Gay parents shut out by Health Minister

Gay parents shut out by Health Minister

NSW Health Minister Reba Meagher has introduced new laws that will allow reproductive donors to block their genetic material from going to gay men and lesbians, single women and selected cultural backgrounds.
Commercial surrogacy will also be banned in the Assisted Reproductive Technology Bill debated yesterday.
Human Rights Commissioner Graeme Innes joined Greens MLC John Kaye and the Gay and Lesbian Rights Lobby in calling the laws unjustified discrimination that would harm gay parenting options.
The premise of this Bill is not to be discriminatory to any person, a spokeswoman for Meagher said. But she confirmed the Anti-Discrimination Act would not protect hopeful gay parents from exclusion.
Meagher argued it wasn’t in a child’s best interest to discover later in life that their genetic parent has a fundamental objection to their existence or the social and cultural circumstances in which they were raised.
Kaye rejected that, saying we have to accept that sexuality, martial status, and different religions are just part of society.
I’ve known people whose provenance is via a turkey baster, and there’s always stress and issues when they meet their biological father, he said.
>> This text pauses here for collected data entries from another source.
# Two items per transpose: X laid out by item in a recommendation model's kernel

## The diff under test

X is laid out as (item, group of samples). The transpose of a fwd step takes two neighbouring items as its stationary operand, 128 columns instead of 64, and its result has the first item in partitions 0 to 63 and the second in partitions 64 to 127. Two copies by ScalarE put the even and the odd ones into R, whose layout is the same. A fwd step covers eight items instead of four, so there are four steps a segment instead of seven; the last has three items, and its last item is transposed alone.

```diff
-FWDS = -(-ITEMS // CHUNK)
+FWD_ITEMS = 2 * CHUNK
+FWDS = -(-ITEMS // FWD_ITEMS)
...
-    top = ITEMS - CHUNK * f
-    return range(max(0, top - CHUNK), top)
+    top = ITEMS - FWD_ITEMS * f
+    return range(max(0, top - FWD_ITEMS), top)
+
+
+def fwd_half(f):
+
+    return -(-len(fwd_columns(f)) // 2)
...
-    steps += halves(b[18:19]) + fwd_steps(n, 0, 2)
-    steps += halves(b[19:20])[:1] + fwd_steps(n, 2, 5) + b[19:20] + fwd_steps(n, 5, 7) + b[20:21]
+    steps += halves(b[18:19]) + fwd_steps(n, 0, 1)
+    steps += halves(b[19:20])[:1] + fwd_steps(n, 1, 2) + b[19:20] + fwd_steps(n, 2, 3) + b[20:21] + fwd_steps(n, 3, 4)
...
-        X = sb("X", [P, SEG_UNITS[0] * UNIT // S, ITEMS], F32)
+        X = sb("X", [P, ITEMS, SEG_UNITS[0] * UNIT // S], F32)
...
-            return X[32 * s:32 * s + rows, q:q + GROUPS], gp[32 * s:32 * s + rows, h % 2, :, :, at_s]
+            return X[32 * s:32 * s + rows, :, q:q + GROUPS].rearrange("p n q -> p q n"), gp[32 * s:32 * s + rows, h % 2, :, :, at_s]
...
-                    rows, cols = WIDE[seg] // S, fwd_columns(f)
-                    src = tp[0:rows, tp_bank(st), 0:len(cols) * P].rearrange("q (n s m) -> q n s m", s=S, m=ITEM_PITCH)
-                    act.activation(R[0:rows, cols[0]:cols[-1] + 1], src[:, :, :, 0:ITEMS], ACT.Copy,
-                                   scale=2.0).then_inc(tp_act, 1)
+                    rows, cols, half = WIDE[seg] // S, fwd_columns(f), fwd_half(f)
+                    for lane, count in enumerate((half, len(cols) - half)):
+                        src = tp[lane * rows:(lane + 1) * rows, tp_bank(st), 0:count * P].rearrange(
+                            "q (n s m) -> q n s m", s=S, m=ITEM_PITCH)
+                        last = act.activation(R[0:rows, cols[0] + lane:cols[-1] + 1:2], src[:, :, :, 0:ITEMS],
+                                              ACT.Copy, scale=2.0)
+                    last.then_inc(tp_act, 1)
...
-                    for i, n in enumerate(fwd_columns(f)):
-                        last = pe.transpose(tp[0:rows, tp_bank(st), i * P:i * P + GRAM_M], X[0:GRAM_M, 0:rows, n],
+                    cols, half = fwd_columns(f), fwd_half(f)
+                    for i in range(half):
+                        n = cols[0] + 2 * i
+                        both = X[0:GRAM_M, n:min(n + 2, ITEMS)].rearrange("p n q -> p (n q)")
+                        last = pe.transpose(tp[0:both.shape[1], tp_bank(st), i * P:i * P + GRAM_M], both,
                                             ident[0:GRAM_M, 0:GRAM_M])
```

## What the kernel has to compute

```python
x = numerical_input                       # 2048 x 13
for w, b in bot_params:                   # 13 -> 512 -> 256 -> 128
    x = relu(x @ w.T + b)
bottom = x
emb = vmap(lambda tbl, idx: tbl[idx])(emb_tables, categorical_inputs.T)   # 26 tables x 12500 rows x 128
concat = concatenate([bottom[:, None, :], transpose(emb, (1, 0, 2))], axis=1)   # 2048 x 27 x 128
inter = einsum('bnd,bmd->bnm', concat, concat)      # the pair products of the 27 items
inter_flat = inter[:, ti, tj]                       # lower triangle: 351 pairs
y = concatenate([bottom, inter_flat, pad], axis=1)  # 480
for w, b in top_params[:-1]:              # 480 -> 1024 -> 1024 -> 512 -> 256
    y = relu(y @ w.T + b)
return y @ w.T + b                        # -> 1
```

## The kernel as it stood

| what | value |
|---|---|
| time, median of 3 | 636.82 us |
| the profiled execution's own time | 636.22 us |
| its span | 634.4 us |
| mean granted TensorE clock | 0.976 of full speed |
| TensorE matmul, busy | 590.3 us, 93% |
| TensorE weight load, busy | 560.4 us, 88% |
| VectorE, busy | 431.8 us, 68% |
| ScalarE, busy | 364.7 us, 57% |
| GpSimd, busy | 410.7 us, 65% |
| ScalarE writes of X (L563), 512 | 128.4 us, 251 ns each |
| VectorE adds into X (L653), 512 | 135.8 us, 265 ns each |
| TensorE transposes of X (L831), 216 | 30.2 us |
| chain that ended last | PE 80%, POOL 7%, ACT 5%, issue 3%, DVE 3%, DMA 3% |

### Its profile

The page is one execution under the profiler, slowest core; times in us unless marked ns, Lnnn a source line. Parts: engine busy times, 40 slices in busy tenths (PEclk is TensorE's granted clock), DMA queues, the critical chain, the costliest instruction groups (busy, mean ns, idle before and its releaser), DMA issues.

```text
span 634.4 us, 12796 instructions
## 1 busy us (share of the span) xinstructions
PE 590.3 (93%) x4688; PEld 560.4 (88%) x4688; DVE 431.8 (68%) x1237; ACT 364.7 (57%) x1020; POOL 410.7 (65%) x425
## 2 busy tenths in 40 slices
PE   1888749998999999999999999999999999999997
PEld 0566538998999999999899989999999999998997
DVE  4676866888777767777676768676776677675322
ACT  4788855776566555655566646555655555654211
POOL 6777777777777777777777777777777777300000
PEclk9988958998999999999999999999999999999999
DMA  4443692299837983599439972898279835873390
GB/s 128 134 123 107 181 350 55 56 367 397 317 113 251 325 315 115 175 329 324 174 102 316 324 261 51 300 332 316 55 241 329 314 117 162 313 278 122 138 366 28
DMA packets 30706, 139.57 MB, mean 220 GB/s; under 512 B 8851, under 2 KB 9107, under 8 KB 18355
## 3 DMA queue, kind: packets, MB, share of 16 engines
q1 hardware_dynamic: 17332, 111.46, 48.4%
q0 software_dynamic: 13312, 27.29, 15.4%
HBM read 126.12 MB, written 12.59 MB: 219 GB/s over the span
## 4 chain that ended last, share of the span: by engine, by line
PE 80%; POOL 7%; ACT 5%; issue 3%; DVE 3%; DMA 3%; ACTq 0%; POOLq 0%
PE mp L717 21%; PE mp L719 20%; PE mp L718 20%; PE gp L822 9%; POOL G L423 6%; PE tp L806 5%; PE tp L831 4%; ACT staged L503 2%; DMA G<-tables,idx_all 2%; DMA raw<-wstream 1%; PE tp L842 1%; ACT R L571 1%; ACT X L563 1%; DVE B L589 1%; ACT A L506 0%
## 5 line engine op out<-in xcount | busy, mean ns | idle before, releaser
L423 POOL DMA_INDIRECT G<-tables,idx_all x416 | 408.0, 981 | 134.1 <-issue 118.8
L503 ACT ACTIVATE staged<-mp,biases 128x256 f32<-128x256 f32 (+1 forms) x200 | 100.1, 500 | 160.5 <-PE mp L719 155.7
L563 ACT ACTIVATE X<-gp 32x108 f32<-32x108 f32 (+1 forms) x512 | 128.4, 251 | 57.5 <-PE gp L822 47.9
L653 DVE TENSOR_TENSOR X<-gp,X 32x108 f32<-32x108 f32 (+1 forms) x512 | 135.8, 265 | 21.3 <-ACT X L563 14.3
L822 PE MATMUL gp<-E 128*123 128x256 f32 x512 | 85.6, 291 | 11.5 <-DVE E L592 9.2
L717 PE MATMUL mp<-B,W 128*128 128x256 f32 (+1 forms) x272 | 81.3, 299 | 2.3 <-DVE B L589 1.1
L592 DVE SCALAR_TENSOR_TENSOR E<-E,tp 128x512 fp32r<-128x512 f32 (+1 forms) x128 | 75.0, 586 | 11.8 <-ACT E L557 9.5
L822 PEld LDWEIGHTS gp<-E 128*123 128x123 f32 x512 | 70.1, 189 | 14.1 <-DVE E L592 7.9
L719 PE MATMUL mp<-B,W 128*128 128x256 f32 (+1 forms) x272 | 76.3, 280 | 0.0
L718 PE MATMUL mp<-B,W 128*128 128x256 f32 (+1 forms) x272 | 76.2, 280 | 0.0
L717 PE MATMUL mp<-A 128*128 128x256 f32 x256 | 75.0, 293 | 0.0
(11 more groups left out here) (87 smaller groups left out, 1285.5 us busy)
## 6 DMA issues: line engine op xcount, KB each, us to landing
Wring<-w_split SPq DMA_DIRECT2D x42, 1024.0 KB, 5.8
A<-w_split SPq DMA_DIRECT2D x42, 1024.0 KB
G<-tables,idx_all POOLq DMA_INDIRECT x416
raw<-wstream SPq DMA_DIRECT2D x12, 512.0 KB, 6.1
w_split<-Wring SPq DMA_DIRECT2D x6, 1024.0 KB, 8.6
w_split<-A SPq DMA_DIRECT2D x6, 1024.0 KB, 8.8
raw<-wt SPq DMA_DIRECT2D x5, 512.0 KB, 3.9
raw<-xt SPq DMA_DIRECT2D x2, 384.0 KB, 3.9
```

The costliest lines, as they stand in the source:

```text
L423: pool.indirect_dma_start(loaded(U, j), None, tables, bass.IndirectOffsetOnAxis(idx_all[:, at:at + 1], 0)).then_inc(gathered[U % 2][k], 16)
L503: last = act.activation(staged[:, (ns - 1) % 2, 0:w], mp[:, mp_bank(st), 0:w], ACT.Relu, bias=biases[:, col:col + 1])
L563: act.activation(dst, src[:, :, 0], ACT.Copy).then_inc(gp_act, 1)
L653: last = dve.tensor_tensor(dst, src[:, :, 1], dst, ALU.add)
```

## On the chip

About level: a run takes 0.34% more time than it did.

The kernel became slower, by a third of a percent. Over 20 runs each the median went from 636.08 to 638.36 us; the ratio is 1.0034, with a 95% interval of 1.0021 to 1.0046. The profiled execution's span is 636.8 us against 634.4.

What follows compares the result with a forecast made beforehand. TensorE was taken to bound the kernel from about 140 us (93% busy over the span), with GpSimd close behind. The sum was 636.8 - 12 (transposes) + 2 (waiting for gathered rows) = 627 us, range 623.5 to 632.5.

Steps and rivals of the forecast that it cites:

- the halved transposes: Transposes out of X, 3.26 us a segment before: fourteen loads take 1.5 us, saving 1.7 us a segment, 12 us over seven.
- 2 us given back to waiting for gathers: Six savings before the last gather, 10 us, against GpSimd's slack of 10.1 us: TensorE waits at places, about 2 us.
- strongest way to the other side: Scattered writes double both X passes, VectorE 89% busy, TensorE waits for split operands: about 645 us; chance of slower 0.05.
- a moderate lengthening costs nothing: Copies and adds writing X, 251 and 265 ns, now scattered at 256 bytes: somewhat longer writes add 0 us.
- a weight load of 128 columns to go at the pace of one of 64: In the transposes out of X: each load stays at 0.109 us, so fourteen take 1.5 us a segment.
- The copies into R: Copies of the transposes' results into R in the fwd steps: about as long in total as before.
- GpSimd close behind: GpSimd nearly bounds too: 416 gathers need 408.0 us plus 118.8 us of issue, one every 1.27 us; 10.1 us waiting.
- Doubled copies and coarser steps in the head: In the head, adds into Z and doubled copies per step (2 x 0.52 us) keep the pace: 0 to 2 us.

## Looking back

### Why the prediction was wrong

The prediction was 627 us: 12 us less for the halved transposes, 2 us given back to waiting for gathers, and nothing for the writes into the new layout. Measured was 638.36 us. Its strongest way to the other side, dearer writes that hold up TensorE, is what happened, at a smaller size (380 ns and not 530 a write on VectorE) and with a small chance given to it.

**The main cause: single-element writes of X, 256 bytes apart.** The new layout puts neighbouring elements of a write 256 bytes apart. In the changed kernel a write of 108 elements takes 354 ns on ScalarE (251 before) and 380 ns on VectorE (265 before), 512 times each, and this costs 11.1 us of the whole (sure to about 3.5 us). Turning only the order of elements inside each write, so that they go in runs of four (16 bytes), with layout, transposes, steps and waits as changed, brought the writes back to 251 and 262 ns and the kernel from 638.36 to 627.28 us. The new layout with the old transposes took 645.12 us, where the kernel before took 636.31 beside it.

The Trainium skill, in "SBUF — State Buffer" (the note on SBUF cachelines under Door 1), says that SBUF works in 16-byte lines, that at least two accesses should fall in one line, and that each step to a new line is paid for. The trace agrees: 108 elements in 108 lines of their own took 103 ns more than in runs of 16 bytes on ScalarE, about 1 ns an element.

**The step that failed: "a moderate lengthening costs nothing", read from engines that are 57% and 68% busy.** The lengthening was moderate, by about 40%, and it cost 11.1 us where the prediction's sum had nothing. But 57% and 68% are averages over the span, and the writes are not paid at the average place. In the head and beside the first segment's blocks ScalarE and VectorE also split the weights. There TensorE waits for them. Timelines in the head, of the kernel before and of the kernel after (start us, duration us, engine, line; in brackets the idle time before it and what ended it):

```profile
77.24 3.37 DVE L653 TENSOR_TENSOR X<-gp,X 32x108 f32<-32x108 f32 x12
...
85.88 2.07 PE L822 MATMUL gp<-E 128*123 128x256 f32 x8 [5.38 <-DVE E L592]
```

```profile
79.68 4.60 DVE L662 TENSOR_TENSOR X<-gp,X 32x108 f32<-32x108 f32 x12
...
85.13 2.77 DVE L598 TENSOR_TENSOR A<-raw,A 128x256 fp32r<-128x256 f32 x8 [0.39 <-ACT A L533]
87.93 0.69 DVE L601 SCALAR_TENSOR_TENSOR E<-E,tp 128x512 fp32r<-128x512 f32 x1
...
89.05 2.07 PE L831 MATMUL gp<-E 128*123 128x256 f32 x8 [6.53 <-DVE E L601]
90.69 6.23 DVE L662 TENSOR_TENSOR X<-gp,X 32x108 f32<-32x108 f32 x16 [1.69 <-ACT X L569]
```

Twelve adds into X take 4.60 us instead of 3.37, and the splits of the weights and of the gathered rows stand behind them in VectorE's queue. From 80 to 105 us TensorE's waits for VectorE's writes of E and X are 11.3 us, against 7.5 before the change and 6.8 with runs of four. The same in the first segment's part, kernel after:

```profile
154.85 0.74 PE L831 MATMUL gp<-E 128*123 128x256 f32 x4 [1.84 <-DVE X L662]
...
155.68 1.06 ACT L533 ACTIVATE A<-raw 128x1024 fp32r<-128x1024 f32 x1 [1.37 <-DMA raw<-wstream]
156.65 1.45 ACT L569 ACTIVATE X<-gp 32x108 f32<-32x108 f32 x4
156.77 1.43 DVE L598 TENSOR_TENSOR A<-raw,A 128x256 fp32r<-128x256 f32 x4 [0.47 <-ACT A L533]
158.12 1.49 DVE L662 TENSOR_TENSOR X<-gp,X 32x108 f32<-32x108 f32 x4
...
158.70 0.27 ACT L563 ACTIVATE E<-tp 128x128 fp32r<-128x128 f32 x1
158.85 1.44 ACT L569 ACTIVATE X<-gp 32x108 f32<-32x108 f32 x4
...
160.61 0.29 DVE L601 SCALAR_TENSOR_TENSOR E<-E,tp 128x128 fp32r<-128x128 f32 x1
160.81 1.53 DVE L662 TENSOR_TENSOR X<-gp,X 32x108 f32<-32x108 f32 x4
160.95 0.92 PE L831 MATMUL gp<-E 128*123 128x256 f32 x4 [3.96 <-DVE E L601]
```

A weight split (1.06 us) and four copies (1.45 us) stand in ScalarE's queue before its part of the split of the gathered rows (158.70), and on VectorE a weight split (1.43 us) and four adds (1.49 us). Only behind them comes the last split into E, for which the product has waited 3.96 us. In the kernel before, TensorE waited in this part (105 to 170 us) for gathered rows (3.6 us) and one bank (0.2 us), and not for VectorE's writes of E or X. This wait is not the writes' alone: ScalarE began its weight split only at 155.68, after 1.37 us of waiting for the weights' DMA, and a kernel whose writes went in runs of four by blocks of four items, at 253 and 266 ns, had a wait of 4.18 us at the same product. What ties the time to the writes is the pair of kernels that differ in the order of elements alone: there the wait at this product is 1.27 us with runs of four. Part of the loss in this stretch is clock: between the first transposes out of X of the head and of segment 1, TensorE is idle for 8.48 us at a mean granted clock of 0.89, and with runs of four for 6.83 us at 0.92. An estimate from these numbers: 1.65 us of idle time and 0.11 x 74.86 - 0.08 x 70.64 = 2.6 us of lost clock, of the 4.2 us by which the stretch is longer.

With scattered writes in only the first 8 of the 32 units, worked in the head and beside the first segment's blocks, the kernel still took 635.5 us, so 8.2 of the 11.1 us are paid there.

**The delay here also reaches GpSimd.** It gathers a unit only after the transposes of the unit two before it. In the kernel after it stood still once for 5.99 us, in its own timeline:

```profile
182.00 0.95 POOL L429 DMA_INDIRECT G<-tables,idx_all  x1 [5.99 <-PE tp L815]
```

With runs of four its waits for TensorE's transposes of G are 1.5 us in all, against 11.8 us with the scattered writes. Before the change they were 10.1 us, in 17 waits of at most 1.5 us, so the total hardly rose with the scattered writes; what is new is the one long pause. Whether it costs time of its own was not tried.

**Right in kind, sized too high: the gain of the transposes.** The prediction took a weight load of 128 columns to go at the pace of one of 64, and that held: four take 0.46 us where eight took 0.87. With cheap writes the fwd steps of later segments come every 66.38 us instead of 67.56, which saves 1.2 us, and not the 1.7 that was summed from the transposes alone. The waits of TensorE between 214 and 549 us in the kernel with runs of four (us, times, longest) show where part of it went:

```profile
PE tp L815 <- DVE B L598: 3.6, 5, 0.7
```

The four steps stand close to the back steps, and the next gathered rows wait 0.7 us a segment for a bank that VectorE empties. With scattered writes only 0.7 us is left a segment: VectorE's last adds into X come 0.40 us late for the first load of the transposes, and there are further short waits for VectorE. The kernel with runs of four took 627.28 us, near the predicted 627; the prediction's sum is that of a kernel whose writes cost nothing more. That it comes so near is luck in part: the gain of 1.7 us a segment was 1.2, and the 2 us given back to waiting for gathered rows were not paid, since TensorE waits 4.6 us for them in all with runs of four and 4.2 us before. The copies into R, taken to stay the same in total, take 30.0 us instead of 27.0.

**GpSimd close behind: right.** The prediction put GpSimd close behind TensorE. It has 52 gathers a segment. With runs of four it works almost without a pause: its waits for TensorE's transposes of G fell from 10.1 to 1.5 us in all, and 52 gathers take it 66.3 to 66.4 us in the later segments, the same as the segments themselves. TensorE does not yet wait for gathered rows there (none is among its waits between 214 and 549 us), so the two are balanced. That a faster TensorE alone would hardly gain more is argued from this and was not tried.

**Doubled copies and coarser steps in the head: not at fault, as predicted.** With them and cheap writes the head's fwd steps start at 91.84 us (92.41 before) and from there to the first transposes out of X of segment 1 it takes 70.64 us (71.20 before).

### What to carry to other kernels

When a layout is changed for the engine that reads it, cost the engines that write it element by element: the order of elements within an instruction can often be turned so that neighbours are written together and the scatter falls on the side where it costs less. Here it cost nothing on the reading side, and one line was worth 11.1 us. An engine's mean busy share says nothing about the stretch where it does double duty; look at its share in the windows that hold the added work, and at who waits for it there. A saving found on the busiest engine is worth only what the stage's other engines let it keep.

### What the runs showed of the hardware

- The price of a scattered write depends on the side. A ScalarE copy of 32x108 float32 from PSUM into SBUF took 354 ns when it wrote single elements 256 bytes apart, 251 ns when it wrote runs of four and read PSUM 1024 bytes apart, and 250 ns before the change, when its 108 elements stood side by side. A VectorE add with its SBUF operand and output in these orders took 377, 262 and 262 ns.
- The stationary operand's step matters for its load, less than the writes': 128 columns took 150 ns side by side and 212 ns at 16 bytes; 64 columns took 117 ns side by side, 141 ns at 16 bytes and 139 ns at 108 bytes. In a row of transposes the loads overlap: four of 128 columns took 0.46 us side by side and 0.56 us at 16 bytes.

If you donate gametes you are donating into a lottery anyway.
Organ donation laws specifically prevent conditional consent, but Meagher’s spokeswoman said there were no plans to extend the new policy to organ consent.
The gay and lesbian community were among a number of groups and individuals consulted in the preparation of the Bill, she added.
But all of the Lobby’s recommendations to minimise the harm to prospective gay parents have been ignored.
Both the Lobby and the Greens have argued that if conditional consent was non-negotiable, donors should be informed about the comparable success of children raised in lesbian families.
The idea that an egg or sperm donor has the right to exclude a person from becoming a parent on the grounds of their sexuality goes completely against Australia’s human rights obligations, Commissioner Innes said.
The human rights principle of the best interests of the child is about protecting children and their parents from discrimination -“ this principle most certainly does not support the idea of propagating discrimination against actual or potential parents, he said.
Lobby co-convenor Emily Gray said the full impact was yet to be determined, as the laws were vague and reproductive industry regulations had not been finalised.
The NSW Government is yet to move on a review of parenting laws and HREOC recommendations that called for a non-biological parent in a same-sex relationship to be included on the child’s birth certificate.